> **Work required**
Make a word-for-word copy of the entries below from their first line through the line with "PSUM is touched.", and add nothing.

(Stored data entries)
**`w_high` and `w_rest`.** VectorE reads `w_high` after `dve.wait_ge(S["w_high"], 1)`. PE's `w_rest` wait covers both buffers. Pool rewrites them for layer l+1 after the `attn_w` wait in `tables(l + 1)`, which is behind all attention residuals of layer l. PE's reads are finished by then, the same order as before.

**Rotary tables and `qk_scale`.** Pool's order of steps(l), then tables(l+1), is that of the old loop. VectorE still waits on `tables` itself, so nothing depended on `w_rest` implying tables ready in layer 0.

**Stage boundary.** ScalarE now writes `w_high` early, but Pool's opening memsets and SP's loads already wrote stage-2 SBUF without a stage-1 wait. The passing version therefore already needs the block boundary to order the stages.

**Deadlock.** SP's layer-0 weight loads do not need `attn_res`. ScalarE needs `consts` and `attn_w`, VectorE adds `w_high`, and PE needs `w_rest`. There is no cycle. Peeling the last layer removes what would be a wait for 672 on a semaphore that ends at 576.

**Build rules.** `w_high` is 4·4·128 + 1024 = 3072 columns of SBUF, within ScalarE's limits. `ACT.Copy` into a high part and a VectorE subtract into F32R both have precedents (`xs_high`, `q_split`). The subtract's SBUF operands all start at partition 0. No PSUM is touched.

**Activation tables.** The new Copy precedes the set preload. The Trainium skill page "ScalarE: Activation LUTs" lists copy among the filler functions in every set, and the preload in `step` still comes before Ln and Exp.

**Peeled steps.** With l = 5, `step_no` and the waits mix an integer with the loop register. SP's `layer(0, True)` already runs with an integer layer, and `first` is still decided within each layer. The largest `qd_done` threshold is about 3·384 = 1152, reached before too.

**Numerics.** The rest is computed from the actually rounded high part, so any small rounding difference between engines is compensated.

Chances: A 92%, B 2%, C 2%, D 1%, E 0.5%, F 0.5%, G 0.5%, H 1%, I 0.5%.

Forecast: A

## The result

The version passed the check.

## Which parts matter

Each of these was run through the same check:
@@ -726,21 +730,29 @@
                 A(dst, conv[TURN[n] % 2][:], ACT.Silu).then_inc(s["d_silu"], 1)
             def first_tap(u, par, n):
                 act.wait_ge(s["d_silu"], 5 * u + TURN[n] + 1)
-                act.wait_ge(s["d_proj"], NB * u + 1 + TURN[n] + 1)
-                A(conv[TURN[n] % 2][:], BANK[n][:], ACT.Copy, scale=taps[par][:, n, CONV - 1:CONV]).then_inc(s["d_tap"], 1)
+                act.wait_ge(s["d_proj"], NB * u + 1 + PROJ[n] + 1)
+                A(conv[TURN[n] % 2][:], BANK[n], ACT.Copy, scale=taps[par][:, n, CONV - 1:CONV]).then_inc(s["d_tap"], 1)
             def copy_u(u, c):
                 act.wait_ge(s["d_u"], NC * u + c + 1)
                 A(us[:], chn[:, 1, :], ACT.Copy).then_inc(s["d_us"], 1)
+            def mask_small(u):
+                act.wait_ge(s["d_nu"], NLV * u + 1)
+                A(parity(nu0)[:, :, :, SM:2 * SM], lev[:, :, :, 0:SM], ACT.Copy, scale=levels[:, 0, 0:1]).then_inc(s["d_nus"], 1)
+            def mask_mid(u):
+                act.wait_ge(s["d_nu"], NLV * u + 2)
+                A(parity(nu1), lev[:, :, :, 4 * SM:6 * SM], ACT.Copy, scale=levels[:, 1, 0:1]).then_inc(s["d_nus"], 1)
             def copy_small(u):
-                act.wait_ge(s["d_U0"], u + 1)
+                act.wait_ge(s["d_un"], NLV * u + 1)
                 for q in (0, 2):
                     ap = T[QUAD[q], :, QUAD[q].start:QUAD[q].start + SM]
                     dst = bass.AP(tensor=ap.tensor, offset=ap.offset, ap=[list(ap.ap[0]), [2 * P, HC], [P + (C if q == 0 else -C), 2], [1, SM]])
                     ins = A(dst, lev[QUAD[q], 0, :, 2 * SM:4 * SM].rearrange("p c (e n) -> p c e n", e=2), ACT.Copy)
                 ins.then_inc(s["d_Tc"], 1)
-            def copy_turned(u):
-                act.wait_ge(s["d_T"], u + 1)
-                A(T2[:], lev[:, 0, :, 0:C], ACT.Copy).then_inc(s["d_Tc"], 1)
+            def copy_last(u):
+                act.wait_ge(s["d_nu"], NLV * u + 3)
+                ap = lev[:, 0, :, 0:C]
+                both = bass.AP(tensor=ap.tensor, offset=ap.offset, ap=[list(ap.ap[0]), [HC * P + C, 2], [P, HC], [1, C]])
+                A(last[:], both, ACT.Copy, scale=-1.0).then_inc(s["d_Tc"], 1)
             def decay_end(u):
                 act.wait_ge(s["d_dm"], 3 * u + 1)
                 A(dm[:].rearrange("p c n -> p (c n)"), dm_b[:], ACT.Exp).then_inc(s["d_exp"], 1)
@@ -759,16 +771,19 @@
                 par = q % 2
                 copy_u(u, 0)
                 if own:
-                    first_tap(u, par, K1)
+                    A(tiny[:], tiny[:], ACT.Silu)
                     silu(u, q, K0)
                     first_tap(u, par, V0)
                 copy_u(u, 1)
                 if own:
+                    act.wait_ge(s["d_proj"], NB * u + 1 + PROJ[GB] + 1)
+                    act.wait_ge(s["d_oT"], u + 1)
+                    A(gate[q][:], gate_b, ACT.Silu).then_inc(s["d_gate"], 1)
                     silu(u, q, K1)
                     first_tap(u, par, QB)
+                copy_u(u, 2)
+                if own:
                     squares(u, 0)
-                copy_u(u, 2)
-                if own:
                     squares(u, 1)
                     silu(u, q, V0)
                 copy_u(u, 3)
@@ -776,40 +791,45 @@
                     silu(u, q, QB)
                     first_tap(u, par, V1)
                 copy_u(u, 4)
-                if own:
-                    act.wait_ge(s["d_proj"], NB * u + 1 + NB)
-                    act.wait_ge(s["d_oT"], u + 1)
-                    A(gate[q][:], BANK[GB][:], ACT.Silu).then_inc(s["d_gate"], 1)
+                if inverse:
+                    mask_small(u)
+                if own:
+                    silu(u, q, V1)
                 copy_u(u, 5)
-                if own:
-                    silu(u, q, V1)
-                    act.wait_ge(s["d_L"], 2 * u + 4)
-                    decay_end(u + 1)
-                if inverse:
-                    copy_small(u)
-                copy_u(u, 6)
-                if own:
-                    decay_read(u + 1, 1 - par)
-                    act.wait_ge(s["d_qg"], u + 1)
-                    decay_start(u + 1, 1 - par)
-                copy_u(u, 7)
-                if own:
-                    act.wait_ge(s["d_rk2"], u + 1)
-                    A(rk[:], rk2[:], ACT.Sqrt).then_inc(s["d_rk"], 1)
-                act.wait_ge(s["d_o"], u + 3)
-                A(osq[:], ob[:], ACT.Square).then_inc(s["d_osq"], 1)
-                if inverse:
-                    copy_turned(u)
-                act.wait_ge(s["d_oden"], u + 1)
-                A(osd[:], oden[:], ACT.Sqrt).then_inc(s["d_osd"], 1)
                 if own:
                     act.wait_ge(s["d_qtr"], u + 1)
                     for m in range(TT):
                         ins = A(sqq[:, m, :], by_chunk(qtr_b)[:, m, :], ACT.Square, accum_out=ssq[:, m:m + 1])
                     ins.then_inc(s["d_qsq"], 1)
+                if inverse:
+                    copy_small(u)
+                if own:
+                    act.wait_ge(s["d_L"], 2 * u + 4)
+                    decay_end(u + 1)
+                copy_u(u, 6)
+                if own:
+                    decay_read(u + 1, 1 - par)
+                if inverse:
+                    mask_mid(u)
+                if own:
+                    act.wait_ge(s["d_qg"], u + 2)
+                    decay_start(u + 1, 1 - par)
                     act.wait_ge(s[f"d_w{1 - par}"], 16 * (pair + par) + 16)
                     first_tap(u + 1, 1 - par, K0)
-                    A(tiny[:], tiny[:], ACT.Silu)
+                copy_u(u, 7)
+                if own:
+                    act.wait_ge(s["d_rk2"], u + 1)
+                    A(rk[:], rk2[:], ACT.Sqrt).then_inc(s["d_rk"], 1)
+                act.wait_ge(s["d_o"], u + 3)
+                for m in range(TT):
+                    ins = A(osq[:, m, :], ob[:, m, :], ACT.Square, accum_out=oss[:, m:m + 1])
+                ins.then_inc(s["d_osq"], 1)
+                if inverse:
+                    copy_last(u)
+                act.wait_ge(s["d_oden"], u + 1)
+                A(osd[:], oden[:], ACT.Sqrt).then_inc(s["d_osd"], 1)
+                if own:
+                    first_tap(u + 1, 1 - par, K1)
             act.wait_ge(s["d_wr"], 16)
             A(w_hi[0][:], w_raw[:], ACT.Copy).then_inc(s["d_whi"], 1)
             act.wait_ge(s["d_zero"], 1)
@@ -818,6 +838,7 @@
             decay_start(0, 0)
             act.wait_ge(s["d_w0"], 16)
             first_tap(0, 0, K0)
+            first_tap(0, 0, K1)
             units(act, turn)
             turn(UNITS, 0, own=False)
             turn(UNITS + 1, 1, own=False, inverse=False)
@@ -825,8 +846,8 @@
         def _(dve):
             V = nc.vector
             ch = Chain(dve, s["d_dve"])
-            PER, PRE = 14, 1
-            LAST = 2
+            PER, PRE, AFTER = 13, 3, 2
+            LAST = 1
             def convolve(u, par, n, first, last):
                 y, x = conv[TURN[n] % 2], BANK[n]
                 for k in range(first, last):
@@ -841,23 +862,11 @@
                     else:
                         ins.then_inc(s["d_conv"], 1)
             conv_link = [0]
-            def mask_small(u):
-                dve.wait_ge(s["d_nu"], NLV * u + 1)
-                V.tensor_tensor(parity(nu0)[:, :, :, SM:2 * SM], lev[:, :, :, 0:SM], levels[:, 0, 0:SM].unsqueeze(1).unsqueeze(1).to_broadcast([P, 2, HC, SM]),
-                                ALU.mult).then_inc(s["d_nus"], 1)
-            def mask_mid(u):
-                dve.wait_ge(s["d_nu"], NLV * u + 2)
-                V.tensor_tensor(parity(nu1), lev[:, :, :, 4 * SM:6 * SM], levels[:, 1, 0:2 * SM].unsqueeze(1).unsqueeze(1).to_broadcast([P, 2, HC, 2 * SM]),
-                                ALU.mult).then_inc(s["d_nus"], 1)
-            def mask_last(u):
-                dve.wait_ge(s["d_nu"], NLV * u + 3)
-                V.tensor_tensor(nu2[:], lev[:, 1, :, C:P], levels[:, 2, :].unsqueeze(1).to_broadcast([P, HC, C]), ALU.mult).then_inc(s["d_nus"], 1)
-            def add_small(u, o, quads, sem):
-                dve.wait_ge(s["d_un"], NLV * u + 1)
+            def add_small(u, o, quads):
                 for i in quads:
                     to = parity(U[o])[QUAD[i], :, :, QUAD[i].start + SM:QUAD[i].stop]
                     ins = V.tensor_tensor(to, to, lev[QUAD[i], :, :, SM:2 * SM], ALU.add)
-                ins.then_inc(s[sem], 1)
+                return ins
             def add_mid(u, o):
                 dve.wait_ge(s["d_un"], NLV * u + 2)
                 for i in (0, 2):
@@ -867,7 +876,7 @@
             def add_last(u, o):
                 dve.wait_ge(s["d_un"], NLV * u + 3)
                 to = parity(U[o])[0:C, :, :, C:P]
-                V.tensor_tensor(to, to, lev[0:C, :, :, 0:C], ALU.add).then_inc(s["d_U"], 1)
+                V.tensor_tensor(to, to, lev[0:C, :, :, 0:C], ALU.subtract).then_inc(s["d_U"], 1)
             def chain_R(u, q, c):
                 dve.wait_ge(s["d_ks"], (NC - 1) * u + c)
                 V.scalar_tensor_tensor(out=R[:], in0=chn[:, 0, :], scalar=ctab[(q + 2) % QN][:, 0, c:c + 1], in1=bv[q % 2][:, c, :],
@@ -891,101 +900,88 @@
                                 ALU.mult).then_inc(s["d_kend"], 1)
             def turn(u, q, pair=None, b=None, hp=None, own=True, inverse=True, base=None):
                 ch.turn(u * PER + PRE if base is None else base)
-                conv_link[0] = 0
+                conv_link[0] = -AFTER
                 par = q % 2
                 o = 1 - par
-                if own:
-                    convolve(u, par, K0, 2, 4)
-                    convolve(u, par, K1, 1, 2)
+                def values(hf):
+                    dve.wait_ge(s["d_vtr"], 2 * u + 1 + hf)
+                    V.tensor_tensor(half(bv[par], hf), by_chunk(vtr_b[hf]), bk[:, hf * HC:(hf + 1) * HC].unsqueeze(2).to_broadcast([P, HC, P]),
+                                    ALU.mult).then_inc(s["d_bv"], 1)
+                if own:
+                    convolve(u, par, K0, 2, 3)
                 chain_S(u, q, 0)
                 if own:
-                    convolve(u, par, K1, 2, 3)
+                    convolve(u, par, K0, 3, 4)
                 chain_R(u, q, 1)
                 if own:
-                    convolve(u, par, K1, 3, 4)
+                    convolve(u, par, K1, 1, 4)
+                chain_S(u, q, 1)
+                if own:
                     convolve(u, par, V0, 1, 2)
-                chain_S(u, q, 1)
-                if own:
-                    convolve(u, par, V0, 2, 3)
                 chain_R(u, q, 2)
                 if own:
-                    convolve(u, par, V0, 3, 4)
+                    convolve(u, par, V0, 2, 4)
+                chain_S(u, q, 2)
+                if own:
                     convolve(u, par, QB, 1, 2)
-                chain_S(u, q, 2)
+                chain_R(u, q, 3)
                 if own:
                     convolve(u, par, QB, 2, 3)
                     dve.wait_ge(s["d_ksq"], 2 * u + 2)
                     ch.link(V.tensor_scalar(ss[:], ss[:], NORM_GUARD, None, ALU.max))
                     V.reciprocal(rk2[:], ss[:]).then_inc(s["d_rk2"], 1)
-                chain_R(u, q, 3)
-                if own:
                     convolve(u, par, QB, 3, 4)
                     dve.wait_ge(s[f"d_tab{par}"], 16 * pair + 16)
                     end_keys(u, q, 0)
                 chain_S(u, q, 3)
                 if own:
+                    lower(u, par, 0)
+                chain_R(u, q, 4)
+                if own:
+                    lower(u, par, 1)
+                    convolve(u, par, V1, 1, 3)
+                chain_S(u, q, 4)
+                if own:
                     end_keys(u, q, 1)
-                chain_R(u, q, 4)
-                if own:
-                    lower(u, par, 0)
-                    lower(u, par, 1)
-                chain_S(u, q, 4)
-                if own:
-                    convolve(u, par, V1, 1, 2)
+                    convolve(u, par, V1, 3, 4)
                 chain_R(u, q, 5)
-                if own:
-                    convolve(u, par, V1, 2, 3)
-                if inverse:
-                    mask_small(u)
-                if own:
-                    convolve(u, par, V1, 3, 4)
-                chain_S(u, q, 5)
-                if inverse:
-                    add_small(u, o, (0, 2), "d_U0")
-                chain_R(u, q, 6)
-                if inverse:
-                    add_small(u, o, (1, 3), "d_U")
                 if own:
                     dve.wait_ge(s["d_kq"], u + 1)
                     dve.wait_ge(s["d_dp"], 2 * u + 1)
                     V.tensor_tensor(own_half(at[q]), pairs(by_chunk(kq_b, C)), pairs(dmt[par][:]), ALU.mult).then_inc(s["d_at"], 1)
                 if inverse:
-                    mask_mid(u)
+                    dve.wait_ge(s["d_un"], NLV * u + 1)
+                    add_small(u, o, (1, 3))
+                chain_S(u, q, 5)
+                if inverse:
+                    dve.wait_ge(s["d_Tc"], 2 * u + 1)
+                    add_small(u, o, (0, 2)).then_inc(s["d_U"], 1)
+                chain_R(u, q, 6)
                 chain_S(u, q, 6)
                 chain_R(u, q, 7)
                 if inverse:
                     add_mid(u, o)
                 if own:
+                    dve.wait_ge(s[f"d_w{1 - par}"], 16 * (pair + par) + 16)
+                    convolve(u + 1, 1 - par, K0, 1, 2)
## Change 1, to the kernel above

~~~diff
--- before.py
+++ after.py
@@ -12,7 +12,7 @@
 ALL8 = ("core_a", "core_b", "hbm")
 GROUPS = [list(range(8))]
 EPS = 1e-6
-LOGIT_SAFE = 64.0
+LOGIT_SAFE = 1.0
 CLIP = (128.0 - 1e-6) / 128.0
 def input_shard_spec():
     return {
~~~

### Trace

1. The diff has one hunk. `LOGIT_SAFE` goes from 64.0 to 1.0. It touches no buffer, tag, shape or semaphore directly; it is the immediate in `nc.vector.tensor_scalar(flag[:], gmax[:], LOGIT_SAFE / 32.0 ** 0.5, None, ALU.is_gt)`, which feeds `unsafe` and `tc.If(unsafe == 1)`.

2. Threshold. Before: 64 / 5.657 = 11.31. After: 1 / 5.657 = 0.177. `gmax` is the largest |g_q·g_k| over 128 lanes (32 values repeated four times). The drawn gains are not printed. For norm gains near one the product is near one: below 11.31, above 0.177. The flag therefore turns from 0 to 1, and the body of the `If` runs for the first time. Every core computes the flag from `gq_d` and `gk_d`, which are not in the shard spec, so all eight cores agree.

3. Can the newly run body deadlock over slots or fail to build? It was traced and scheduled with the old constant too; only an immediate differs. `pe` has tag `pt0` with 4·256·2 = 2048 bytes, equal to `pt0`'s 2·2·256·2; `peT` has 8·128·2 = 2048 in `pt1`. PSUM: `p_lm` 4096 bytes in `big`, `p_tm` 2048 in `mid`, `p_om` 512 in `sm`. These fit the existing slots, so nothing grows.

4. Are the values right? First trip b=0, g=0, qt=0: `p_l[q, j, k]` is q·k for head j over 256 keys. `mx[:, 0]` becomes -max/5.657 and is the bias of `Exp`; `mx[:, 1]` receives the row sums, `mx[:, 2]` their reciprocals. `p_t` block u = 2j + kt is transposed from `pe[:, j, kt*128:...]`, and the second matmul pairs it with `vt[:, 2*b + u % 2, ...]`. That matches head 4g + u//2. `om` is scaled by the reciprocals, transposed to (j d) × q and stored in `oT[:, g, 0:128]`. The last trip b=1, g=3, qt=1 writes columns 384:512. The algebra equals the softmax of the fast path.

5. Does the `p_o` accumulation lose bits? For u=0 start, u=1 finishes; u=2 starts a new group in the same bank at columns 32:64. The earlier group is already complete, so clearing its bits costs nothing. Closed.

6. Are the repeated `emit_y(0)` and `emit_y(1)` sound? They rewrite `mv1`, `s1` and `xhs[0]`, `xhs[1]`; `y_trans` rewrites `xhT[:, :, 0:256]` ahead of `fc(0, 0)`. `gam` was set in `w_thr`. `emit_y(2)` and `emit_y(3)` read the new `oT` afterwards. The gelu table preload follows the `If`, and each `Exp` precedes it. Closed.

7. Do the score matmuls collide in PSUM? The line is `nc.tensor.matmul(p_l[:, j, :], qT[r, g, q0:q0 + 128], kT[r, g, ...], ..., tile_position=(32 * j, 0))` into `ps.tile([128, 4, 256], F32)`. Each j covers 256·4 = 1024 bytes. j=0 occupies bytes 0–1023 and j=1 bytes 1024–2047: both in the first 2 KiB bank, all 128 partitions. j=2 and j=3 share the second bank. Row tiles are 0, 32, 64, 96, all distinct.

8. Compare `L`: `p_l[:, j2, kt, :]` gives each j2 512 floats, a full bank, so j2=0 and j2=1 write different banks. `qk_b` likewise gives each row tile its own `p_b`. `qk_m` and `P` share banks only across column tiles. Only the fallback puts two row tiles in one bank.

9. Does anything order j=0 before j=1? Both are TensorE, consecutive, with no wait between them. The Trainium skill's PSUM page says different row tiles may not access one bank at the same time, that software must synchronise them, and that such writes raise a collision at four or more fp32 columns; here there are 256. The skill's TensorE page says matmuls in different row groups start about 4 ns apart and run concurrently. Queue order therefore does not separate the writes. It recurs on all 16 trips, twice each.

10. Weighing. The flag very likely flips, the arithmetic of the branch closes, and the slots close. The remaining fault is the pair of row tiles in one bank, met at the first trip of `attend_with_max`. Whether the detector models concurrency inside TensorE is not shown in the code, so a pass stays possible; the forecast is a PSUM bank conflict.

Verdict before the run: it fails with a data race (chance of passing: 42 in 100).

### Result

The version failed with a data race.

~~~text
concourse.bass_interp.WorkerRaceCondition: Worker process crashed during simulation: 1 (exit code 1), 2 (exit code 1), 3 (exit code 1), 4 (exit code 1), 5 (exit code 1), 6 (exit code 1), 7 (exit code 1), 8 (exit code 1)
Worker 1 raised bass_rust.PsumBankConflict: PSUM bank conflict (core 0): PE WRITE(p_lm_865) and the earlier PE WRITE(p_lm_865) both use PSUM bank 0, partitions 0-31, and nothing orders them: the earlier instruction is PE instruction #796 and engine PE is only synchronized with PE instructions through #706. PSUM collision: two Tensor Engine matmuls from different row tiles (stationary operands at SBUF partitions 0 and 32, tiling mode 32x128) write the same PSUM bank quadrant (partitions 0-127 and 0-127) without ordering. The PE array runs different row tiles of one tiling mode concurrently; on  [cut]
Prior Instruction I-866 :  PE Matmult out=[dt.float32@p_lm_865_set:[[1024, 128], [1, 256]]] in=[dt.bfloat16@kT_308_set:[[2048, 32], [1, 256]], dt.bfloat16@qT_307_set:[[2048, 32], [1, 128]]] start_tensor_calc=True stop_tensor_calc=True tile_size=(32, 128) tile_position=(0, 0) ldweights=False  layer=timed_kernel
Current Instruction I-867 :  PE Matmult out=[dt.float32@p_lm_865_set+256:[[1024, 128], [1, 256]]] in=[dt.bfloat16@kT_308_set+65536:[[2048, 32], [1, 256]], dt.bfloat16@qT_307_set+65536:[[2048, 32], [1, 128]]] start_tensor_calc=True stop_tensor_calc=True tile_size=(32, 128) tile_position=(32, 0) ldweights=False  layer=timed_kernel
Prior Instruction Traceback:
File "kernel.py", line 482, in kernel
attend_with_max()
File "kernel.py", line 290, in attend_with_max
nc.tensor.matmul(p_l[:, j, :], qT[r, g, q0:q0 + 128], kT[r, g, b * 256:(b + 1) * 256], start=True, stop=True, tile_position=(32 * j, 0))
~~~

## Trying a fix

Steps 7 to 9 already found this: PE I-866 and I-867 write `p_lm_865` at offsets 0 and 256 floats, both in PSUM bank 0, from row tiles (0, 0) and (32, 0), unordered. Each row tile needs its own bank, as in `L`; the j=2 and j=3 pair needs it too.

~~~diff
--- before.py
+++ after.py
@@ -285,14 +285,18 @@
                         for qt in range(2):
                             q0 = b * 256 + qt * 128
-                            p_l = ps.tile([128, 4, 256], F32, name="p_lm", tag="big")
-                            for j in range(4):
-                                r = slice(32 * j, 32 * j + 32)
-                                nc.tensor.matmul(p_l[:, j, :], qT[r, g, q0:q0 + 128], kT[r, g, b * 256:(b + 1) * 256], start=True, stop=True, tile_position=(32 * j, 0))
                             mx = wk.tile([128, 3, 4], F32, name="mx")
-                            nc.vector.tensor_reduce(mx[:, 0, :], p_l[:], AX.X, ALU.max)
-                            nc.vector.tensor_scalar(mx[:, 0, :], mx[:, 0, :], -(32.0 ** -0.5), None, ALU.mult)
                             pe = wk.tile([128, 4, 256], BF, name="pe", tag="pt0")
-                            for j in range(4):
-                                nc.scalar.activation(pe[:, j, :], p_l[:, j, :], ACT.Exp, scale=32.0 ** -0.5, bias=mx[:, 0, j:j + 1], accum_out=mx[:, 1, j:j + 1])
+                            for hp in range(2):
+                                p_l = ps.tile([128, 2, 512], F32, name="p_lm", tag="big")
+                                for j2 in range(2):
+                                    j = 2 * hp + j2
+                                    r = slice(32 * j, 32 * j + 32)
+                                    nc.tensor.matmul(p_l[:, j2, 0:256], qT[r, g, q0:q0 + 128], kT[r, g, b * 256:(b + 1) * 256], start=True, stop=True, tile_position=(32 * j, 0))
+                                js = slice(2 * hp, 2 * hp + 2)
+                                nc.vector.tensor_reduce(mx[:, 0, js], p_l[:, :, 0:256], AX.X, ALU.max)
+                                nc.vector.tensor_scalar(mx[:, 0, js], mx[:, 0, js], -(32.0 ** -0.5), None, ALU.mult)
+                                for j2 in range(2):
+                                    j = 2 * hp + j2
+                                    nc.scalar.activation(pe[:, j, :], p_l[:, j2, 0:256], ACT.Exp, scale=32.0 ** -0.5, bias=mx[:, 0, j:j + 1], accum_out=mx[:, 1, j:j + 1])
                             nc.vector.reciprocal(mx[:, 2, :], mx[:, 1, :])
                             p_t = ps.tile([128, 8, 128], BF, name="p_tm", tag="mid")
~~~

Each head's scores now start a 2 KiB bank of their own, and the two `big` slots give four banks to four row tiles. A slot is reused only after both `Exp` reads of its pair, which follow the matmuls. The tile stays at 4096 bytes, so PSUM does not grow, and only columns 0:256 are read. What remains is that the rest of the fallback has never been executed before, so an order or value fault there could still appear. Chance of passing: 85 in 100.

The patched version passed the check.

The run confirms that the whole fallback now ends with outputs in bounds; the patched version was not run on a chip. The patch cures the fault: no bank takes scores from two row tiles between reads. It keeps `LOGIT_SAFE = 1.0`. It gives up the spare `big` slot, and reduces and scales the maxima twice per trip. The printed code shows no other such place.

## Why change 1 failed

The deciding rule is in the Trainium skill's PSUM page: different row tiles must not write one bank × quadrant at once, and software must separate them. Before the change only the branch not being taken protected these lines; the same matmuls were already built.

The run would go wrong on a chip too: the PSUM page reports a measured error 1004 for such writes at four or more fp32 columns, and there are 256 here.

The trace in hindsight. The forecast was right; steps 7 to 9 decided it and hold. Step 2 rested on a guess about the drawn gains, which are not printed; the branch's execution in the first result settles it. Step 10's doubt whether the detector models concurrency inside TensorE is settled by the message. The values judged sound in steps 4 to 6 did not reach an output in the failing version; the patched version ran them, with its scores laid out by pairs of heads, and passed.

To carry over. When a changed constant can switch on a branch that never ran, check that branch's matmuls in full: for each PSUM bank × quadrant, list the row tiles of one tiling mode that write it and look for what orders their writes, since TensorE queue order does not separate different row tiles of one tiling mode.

> **Exercise solution**
**`w_high` and `w_rest`.** VectorE reads `w_high` after `dve.wait_ge(S["w_high"], 1)`. PE's `w_rest` wait covers both buffers. Pool rewrites them for layer l+1 after the `attn_w` wait in `tables(l + 1)`, which is behind all attention residuals of layer l. PE's reads are finished by then, the same order as before.

**Rotary tables and `qk_scale`.** Pool's order of steps(l), then tables(l+1), is that of the old loop. VectorE still waits on `tables` itself, so nothing depended on `w_rest` implying tables ready in layer 0.

**Stage boundary.** ScalarE now writes `w_high` early, but Pool's opening memsets and SP's loads already wrote stage-2 SBUF without a stage-1 wait. The passing version therefore already needs the block boundary to order the stages.

**Deadlock.** SP's layer-0 weight loads do not need `attn_res`. ScalarE needs `consts` and `attn_w`, VectorE adds `w_high`, and PE needs `w_rest`. There is no cycle. Peeling the last layer removes what would be a wait for 672 on a semaphore that ends at 576.

**Build rules.** `w_high` is 4·4·128 + 1024 = 3072 columns of SBUF, within ScalarE's limits. `ACT.Copy` into a high part and a VectorE subtract into F32R both have precedents (`xs_high`, `q_split`). The subtract's SBUF operands all start at partition 0. No PSUM is touched.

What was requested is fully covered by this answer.